**Records from a data source:**
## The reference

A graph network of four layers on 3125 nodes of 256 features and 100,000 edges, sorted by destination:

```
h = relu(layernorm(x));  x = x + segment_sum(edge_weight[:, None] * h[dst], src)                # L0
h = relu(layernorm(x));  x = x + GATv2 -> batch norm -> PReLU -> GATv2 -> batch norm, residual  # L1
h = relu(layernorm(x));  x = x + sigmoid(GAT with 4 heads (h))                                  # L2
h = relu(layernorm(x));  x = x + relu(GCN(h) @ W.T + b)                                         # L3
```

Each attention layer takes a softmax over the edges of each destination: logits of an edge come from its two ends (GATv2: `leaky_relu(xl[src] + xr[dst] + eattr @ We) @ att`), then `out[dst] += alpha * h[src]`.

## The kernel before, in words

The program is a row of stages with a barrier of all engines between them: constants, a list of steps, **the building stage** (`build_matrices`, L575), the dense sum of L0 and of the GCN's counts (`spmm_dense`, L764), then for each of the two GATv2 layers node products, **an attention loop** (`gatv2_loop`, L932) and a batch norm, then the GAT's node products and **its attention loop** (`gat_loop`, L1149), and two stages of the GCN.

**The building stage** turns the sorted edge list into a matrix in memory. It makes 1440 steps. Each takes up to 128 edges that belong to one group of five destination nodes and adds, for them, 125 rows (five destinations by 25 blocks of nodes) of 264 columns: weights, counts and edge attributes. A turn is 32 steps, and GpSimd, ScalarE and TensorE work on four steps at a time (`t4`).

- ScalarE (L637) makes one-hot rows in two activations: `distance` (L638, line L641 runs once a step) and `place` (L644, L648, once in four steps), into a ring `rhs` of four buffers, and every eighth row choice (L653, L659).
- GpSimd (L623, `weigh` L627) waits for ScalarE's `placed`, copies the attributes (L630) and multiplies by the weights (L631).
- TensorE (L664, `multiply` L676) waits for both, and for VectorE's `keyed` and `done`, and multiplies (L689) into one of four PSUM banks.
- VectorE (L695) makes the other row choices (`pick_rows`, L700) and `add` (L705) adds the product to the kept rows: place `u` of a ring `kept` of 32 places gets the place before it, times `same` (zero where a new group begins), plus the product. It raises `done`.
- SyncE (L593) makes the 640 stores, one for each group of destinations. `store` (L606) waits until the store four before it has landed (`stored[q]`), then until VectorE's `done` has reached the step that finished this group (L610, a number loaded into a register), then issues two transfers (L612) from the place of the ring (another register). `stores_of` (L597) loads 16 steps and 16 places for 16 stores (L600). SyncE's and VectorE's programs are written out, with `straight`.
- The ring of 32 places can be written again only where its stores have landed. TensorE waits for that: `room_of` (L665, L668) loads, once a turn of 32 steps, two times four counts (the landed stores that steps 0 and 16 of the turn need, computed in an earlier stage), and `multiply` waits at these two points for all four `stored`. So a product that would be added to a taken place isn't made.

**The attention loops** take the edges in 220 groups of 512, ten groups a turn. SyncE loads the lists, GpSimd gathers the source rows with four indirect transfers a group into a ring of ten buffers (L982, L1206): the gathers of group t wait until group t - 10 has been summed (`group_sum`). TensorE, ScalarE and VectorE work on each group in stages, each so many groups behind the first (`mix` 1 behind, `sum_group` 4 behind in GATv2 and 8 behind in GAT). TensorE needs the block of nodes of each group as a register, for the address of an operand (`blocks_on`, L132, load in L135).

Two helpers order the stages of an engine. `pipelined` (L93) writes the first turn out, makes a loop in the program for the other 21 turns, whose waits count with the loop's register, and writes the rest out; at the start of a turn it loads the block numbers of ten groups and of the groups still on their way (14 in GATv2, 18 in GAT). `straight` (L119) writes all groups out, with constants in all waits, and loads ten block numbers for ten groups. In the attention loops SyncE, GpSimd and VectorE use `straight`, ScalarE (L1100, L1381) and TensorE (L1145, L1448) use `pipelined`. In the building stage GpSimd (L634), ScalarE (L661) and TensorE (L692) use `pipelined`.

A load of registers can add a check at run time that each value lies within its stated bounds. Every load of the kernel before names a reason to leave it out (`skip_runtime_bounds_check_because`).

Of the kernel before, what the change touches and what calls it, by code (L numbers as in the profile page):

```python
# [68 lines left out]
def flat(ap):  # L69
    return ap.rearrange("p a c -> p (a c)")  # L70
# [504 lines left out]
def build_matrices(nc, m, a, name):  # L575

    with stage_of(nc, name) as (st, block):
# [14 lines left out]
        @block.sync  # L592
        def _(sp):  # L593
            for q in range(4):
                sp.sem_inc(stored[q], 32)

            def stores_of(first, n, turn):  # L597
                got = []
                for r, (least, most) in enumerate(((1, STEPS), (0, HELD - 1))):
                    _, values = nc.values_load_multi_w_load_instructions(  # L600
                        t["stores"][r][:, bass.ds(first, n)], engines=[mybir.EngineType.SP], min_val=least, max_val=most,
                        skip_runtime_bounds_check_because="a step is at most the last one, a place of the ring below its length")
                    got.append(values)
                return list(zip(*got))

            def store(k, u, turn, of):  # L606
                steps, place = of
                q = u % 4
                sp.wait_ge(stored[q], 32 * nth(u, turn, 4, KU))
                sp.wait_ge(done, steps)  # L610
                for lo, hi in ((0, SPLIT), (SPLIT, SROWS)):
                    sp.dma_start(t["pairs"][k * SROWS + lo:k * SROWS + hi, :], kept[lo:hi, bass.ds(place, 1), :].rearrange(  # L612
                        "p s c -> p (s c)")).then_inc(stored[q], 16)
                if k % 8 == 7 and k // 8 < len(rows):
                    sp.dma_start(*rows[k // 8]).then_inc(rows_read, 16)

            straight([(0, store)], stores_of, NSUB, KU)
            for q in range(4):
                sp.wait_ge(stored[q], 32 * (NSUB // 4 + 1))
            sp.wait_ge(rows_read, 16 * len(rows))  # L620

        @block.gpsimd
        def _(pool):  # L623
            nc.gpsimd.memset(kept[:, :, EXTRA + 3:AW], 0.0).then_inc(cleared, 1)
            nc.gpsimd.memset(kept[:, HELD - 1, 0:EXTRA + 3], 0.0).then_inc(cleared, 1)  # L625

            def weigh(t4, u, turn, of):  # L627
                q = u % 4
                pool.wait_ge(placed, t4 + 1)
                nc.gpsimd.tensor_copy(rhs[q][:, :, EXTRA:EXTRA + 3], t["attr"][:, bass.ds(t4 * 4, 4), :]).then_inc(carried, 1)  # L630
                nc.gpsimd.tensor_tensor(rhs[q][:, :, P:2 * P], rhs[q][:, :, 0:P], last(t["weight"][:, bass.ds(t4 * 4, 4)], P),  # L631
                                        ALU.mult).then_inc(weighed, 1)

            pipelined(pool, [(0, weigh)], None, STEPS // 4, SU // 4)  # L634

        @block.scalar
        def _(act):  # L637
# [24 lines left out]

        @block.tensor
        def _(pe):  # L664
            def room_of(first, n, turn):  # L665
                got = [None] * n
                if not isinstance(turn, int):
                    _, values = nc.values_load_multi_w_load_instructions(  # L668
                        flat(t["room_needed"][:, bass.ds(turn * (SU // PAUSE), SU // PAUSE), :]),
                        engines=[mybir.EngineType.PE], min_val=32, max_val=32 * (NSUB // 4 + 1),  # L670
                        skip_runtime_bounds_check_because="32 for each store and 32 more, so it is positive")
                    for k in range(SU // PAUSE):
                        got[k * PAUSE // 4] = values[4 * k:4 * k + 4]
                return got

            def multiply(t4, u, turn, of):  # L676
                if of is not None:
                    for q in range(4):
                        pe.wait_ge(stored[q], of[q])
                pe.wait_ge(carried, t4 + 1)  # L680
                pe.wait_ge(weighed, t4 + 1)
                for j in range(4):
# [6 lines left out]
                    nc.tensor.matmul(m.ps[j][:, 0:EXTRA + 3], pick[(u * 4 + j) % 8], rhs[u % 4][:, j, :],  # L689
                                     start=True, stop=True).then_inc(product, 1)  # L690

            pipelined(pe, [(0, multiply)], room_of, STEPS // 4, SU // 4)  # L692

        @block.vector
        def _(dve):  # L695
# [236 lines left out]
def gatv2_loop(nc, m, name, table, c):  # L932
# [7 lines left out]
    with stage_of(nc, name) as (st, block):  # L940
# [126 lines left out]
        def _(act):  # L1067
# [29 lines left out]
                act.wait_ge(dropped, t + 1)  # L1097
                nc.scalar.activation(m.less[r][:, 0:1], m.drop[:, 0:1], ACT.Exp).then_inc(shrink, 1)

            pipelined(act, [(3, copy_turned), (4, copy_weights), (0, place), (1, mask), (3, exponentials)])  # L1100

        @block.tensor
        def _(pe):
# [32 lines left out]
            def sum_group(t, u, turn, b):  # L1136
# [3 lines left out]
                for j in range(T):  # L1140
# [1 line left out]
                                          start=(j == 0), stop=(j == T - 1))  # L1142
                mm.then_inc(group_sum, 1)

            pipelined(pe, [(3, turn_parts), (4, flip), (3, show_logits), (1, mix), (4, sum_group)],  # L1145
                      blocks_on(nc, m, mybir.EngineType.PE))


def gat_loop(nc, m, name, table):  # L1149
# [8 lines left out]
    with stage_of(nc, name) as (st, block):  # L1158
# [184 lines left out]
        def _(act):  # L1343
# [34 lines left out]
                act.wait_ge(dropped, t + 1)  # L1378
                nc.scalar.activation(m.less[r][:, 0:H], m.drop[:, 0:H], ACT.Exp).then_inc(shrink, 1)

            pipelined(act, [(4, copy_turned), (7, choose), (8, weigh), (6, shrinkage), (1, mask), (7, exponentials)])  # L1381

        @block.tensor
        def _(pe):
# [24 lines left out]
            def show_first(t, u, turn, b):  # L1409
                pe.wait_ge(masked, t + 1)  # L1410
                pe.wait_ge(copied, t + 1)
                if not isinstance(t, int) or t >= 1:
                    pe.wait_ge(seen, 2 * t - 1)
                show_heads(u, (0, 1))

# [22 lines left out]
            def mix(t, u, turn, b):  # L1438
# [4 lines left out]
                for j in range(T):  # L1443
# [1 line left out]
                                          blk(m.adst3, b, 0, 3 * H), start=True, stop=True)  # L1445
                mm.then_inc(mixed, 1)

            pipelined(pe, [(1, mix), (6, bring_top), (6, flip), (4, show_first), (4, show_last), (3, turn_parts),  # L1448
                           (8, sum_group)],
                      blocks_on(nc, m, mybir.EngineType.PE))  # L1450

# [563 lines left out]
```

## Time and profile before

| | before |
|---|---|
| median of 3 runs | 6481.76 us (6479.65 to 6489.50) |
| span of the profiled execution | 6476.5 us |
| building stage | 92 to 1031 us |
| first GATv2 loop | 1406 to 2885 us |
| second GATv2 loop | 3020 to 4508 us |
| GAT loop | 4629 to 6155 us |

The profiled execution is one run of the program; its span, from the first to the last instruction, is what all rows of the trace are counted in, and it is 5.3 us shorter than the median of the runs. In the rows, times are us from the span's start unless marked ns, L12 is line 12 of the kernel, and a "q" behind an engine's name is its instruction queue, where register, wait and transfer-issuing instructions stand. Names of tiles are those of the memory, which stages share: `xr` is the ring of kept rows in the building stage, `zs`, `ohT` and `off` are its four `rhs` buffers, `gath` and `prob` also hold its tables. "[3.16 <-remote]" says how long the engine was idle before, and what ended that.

**HOW TO COMPLETE THIS TASK:**
Please restate, word for word, the lines of the entries that run from the first line through the one holding "The program is", and add nothing.

**OUTPUT FOR THIS EXERCISE:**
## The reference

A graph network of four layers on 3125 nodes of 256 features and 100,000 edges, sorted by destination:

```
h = relu(layernorm(x));  x = x + segment_sum(edge_weight[:, None] * h[dst], src)                # L0
h = relu(layernorm(x));  x = x + GATv2 -> batch norm -> PReLU -> GATv2 -> batch norm, residual  # L1
h = relu(layernorm(x));  x = x + sigmoid(GAT with 4 heads (h))                                  # L2
h = relu(layernorm(x));  x = x + relu(GCN(h) @ W.T + b)                                         # L3
```

Each attention layer takes a softmax over the edges of each destination: logits of an edge come from its two ends (GATv2: `leaky_relu(xl[src] + xr[dst] + eattr @ We) @ att`), then `out[dst] += alpha * h[src]`.

## The kernel before, in words

The program is a row of stages with a barrier of all engines between them: constants, a list of steps, **the building stage** (`build_matrices`, L575), the dense sum of L0 and of the GCN's counts (`spmm_dense`, L764), then for each of the two GATv2 layers node products, **an attention loop** (`gatv2_loop`, L932) and a batch norm, then the GAT's node products and **its attention loop** (`gat_loop`, L1149), and two stages of the GCN.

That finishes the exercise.